Establishing comparative criteria
1) Comparison within each country
For each country, (Italy, Canada, Brazil, Argentina, Russia, China and France) we will analyse the differences between what pregnant women (or couples) from different socio-cultural backgrounds say. We have to consider that though the culture homogenises family relationships, the social class will make a difference in the roles and functions in the parents-children relationship.

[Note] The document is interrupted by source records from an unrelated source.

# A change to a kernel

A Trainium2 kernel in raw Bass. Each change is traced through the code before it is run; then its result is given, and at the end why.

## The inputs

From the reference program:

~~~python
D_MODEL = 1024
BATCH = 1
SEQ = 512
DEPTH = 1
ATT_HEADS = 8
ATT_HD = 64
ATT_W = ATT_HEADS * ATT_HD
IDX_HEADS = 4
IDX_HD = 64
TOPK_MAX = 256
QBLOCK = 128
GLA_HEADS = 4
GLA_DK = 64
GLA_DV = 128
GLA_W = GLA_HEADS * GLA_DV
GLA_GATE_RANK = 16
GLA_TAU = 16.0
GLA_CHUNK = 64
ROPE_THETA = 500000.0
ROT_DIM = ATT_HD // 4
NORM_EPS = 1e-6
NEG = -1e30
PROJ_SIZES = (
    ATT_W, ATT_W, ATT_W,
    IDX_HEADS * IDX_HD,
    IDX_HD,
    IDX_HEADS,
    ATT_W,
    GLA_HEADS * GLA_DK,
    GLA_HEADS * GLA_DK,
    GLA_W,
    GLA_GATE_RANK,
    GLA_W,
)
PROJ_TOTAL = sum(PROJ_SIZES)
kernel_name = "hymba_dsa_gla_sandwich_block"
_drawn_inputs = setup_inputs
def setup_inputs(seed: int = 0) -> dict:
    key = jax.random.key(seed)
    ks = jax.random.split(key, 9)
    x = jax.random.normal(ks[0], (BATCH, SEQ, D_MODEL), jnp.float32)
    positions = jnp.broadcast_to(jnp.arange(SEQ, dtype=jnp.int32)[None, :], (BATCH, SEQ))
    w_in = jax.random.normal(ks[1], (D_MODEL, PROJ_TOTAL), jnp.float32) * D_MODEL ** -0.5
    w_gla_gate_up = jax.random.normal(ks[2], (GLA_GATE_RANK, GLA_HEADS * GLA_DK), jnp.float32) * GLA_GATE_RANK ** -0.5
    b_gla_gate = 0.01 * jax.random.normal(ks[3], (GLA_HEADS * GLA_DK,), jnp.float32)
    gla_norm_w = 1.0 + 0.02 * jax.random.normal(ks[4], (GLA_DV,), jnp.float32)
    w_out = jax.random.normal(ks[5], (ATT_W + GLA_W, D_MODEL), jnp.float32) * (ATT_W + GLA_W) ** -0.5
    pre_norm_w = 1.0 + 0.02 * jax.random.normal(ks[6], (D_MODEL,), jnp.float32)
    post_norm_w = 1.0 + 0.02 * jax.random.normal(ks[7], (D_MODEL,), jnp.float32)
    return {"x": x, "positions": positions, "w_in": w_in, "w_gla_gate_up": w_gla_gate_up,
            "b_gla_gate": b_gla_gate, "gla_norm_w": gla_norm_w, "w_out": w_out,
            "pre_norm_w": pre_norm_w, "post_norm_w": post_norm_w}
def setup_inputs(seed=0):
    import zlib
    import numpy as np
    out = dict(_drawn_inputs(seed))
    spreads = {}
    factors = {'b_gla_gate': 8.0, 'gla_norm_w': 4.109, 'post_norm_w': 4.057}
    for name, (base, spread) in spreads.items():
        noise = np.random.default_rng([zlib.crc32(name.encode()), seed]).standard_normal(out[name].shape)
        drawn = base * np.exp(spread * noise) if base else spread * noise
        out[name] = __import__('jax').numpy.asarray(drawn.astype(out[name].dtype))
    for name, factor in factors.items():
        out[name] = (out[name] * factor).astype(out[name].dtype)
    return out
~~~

They will be recruited in the outpatient consultations of the cities’ general hospitals or gynaecology-obstetrician services, and others in rural regions and in poor suburbs.2) Comparison between the countries
- between the discourses of women and men from equivalent socio-economical environments living in another European country ( Italy) where we believe that the family roles representations we study were traditionally more differentiated than in France but that evolve in the same way as in our country.
- between the discourses of women and men from equivalent socio-economical environments living in Canada, in Italy, in Russia, in Argentina, in China and in Brazil. These modern countries are on different continents and they also have very different cultural traditions.
Data will be collected through semi-directive research interviews in a specific population where confidentiality will be absolutely respected. The interviews will be first recorded and then completely transcribed in order to allow full study. The data will be analysed by spotting and studying in detail the various elements of their discourses (enounced and enunciation). These elements reflect how every mother’s psyche envisions and elaborates on the topic that’s being evoked.